Peltzer Karl, Williams Jennifer Stewart, Kowal Paul, Negin Joel, Snodgrass James Josh, Yawson Alfred, Minicuci Nadia, Thiele Liz, Phaswana-Mafuya Nancy, Biritwum Richard Berko, Naidoo Nirmala, Chatterji Somnath
Human Sciences Research Council, Pretoria, South Africa; Department of Psychology, University of the Free State, Bloemfontein, South Africa; ASEAN Institute for Health Development, Mahidol University, Nakhon Pathom, Thailand;
Department Public Health and Clinical Medicine Epidemiology, Global Health Umeå University, Umeå, Sweden; Research Centre for Gender, Health & Ageing, University of Newcastle, Newcastle, Australia.
Glob Health Action. 2014 Oct 31;7:25314. doi: 10.3402/gha.v7.25314. eCollection 2014.
The achievement of universal health coverage (UHC) in emerging economies is a high priority within the global community.

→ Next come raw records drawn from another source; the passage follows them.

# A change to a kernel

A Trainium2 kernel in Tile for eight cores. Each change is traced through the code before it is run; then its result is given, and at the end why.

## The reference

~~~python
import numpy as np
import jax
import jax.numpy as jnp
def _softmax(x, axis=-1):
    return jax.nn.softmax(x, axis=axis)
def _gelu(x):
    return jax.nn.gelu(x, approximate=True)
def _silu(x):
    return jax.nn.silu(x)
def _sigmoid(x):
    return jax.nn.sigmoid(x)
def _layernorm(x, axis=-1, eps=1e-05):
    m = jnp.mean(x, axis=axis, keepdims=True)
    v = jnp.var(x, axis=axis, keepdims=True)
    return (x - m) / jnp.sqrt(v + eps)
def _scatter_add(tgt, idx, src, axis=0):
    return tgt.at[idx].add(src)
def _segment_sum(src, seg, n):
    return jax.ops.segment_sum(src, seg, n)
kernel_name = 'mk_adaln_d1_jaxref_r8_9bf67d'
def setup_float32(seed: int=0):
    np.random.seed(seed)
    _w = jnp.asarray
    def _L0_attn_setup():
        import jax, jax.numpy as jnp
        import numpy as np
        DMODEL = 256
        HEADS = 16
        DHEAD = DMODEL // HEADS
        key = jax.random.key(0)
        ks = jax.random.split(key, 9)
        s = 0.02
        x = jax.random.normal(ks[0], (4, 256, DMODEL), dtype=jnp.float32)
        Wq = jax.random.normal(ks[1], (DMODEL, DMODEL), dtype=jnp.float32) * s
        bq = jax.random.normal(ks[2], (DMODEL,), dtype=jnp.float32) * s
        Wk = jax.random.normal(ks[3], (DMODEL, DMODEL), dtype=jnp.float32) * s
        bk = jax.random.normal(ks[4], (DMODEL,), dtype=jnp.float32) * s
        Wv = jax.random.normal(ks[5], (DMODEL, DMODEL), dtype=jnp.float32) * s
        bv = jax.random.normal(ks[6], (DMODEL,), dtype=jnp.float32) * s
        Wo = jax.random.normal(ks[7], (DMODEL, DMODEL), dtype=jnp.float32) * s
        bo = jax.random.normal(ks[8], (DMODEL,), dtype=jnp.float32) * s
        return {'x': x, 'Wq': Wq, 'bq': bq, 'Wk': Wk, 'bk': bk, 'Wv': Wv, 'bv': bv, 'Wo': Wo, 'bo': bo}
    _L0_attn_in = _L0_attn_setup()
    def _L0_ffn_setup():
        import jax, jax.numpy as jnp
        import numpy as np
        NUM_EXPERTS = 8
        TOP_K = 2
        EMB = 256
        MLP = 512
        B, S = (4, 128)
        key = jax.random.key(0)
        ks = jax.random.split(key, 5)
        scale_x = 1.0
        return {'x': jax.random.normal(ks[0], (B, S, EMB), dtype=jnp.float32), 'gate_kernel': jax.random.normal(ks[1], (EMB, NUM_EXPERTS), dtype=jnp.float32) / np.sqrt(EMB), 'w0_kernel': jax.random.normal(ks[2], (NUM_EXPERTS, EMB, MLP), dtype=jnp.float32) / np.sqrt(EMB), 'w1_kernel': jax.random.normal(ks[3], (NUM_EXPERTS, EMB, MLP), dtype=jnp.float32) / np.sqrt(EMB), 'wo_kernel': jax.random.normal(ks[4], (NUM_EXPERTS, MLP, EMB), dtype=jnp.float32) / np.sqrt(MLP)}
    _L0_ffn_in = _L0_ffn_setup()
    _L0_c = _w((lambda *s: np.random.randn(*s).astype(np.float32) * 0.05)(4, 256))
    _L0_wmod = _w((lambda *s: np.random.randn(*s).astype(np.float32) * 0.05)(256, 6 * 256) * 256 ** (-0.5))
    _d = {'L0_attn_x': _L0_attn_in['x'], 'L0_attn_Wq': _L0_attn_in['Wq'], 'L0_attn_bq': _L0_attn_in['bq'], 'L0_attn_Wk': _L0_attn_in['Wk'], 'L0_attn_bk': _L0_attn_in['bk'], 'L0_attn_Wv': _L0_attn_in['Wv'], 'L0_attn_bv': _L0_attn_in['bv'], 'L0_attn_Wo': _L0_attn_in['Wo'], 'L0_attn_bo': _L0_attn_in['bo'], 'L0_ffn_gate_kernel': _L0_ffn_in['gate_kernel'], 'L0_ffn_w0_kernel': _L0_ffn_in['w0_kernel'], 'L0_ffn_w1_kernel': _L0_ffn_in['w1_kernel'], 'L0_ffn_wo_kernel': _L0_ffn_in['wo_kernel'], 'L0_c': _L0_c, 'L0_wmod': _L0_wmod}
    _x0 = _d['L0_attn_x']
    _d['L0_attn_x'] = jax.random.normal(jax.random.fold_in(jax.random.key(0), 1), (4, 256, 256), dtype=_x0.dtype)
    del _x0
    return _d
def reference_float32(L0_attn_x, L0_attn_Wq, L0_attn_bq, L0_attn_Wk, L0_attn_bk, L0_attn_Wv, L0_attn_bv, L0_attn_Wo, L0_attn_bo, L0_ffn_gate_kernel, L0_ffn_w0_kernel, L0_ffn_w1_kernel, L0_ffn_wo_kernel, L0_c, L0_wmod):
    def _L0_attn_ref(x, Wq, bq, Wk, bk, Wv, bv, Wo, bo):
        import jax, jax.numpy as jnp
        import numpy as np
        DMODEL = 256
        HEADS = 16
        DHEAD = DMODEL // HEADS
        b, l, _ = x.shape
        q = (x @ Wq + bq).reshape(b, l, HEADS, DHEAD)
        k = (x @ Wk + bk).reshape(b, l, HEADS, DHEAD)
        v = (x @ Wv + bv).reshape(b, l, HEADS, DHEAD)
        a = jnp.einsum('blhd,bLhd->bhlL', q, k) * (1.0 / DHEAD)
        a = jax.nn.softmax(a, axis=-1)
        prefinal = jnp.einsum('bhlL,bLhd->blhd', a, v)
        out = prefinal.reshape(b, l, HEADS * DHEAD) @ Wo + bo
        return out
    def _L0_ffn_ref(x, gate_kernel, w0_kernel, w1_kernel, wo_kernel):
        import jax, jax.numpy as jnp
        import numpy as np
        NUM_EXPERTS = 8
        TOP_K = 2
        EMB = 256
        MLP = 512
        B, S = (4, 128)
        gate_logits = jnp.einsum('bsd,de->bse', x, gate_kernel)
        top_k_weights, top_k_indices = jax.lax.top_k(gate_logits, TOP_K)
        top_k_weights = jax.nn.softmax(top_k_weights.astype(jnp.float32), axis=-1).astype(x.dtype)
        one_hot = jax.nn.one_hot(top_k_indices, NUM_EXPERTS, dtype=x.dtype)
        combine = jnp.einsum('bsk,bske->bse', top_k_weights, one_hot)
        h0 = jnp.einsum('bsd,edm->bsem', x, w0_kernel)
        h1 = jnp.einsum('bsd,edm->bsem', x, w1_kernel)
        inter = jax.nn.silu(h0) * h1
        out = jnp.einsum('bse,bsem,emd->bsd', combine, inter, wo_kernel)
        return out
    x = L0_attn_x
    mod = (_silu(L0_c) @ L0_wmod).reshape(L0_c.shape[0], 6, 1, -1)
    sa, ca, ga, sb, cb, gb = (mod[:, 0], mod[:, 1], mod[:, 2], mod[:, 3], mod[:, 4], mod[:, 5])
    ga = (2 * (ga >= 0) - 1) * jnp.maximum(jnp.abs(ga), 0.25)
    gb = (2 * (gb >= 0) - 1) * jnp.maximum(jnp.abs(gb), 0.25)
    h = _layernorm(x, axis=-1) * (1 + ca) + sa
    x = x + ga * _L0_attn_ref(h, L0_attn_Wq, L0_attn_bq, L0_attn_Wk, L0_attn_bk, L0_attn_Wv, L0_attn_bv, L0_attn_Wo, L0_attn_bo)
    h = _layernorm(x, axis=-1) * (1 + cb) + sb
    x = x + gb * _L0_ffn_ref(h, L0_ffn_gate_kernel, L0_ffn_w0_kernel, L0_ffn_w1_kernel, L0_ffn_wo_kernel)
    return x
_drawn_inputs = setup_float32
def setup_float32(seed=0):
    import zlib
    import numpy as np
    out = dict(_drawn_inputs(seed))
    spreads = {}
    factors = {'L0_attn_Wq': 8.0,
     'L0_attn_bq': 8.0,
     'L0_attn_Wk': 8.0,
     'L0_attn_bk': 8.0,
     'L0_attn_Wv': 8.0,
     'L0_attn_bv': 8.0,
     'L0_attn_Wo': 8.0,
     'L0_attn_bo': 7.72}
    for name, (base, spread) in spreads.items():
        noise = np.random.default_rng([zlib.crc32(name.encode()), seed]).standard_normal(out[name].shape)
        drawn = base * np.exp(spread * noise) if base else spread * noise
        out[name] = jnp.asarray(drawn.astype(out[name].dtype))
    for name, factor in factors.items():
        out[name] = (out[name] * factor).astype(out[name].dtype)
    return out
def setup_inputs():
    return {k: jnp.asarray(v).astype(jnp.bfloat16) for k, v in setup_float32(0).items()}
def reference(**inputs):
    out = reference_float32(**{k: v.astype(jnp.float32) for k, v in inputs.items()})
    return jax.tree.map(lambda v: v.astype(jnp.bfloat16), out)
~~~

This timely study uses standardized national population data collected from adults aged 50 and older in China, Ghana, India, Mexico, the Russian Federation, and South Africa. The objective is to describe health care utilization and measure association between inpatient and outpatient service use and patient characteristics in these six low- and middle-income countries.
Secondary analysis of data from the World Health Organization's Study on global AGEing and adult health Wave 1 was undertaken. Country samples are compared by socio-demographic characteristics, type of health care, and reasons for use. Logistic regressions describe association between socio-demographic and health factors and inpatient and outpatient service use.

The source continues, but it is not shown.